In response, USESSC organized a human rights delegation to attempt to pressure the government of El Salvador to release the “Suchitoto 13.” The delegation’s strategy was to suggest as publicly as possible that by violating precepts of good governance as laid out by the World Bank and International Monetary Fund,  El Salvador might be at risk of losing millions of dollars in development funds administered through these agencies.

To set the stage,  our delegation represented itself as a group investigating the  imprisonment of Salvadorans on trumped up charges, a human rights task force that would then report back to interested U.S. Congressional Representatives.  Since no Congressional offices had in fact officially sent us, this was an exercise in a bit of political theater in the service of justice.

 

On this adventure were ten sister city delegates from around the country. Among them were Jim Wallace and Mike Ring, Sr. who each provided essential and differing ingredients for the secret sauce the delegation required. Jim, though he would of course deny it, was the delegation’s senior veteran activist, whose quiet wisdom and depth of experience helped give us all the confidence we needed.

 

Mike Senior, who had never before been on a delegation, provided a good humored bravado, plus a touch of gravitas, that helped us all feel we might be able to cast a larger shadow than might otherwise have been the case. Each morning Mike took it upon himself to convene the group for breakfast and the tasks for the day, and daily acted as a spirit-booster for us all.

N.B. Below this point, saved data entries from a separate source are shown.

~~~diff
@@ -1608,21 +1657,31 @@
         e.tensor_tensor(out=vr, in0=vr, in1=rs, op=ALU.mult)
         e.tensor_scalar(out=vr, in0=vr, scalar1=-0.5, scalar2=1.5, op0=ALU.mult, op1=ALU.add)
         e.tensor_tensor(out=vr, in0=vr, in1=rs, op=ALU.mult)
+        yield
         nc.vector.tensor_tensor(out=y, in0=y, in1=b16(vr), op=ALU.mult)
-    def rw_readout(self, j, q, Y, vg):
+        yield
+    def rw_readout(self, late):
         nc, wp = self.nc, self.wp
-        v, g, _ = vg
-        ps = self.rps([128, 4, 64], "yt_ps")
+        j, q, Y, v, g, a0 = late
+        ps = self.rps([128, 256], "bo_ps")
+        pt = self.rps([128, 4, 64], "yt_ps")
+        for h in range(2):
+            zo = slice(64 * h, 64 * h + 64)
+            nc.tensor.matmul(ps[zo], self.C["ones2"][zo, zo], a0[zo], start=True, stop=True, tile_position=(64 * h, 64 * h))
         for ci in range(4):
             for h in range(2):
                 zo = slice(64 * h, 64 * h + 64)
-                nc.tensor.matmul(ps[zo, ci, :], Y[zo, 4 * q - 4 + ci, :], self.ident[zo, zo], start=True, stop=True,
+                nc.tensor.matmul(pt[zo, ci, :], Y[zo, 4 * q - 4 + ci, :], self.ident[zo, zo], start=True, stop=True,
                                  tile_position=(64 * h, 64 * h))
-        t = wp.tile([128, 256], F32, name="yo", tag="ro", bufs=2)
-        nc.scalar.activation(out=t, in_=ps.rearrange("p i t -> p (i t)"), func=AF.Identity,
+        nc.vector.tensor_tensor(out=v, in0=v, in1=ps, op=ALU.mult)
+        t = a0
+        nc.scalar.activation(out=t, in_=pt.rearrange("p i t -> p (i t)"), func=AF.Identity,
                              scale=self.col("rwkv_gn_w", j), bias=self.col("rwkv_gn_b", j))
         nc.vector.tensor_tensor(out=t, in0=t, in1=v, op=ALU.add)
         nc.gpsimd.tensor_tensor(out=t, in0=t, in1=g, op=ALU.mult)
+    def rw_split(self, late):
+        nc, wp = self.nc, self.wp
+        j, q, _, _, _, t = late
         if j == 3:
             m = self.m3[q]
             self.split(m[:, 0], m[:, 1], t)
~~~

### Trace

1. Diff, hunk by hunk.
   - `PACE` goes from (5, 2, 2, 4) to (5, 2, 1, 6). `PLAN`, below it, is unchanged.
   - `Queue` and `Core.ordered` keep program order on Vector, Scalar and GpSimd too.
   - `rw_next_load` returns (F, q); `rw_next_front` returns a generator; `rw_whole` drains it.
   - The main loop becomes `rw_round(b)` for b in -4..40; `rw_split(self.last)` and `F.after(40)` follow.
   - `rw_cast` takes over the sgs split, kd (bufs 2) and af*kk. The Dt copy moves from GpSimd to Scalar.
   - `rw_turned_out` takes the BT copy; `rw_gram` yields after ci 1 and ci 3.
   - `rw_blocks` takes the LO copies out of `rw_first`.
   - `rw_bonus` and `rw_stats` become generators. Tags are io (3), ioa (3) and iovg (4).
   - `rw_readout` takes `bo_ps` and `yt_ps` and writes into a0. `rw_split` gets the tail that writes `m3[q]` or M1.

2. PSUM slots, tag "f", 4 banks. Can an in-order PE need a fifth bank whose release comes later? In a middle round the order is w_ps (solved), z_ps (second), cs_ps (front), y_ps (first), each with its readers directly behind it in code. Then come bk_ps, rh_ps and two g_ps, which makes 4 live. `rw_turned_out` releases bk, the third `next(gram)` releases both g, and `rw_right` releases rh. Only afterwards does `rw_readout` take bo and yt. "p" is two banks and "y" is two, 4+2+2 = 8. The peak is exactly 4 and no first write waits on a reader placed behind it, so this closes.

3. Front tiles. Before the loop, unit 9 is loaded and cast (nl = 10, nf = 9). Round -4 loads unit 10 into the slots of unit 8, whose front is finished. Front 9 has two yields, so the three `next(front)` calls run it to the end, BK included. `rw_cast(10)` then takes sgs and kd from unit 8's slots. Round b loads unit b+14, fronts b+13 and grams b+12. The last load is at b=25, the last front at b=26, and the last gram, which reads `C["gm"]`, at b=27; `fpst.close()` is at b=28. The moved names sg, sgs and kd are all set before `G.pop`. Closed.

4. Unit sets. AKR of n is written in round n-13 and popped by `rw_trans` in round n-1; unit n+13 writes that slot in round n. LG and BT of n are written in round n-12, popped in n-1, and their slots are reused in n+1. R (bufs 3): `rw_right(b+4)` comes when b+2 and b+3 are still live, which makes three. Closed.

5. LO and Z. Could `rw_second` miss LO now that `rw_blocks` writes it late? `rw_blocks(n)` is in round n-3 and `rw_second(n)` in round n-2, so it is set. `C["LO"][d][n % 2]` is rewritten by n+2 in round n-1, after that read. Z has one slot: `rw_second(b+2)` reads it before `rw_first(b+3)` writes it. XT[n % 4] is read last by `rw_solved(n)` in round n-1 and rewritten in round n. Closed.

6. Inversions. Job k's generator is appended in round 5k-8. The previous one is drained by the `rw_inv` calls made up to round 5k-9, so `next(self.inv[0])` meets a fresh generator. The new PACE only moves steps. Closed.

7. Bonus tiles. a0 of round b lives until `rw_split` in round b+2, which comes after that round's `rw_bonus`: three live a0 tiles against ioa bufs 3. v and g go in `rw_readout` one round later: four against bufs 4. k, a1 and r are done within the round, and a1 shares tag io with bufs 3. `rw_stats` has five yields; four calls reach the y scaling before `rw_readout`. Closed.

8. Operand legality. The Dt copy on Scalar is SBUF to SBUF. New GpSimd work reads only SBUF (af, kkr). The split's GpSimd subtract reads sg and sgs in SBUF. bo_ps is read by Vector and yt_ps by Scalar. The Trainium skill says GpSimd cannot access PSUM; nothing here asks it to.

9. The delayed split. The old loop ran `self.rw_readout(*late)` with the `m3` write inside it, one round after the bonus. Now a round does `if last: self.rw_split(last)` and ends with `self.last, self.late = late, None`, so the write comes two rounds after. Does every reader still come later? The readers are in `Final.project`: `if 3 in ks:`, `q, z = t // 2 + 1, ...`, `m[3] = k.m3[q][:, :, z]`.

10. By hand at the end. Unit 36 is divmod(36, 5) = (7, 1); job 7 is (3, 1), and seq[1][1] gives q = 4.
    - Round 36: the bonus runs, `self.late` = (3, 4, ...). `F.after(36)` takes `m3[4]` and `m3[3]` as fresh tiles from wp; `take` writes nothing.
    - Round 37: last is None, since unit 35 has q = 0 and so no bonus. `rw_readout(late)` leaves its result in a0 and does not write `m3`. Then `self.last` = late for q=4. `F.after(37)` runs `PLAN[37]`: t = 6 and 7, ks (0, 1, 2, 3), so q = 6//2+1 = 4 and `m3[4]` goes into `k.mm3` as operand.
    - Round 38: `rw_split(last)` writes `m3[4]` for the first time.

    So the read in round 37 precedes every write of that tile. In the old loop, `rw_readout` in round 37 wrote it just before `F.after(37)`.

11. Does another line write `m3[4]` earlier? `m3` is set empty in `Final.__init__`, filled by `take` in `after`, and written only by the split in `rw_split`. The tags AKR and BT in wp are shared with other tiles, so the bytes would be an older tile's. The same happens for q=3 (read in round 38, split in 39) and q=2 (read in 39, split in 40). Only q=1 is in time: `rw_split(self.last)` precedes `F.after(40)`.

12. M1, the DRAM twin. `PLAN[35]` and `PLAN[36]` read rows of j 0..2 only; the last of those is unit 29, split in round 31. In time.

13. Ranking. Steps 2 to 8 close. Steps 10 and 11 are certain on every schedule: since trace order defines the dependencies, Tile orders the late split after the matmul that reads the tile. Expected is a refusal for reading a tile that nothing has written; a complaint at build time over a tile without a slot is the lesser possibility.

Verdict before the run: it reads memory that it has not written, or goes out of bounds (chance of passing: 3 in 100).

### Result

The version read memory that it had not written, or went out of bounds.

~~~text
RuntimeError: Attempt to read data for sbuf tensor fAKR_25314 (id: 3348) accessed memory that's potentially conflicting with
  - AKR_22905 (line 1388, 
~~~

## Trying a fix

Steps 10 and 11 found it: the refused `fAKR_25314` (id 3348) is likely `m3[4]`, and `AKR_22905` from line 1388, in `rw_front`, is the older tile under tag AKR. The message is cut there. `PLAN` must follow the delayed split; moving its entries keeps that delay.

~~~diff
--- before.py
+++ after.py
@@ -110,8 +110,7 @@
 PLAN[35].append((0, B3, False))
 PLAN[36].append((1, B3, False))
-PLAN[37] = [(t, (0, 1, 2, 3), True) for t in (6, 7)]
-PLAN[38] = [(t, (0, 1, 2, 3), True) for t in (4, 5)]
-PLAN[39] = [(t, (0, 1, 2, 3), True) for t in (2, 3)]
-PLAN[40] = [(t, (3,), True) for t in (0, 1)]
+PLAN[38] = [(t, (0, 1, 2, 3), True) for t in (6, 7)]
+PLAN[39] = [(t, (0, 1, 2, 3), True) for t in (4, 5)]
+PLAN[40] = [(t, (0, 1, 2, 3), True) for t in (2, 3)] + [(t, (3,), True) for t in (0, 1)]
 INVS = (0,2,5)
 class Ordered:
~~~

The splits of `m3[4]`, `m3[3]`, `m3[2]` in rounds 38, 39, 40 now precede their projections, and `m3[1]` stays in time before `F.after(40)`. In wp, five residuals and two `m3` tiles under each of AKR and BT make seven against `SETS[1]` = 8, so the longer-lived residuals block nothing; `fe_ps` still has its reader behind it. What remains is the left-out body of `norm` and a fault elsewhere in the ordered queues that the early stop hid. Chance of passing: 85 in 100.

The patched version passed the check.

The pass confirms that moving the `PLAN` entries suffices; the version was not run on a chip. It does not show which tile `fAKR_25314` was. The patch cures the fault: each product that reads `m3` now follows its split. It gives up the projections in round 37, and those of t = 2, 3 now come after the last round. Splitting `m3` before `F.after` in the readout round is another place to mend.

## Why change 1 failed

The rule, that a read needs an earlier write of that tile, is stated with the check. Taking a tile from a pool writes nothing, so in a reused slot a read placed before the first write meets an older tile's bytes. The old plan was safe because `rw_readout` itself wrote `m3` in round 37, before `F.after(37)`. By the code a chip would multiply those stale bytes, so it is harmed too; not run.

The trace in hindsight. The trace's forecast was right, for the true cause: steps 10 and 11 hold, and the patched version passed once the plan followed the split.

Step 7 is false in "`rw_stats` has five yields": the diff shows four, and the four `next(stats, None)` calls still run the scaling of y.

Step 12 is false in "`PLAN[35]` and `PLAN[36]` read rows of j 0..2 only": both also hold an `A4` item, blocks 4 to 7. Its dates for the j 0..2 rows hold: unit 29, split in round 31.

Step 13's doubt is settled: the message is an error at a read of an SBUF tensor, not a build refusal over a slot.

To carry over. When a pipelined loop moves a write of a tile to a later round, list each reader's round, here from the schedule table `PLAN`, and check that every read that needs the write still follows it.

Throughout our meetings with high level government officials and the press conferences that followed — all arranged through the intrepid auspices of our sister city staff — Jim and Mike provided us with their twin rudders of their experience, energy and spirit.

 

The headlines of El Salvador’s largest newspaper on the delegation’s last day announced that the country could lose critical Millennial Challenge funding due to human rights violations, with the country’s archbishop expressing his deep concerns, as well.  The following week charges against the Suchitoto 13 were dropped.

 

The human rights delegation was hardly the only factor in obtaining the release of our Salvadoran brothers and sisters.  In truth, it may well have been just a grace note to the resistance mobilized by El Salvador’s social movement in defense of the Suchitoto thirteen.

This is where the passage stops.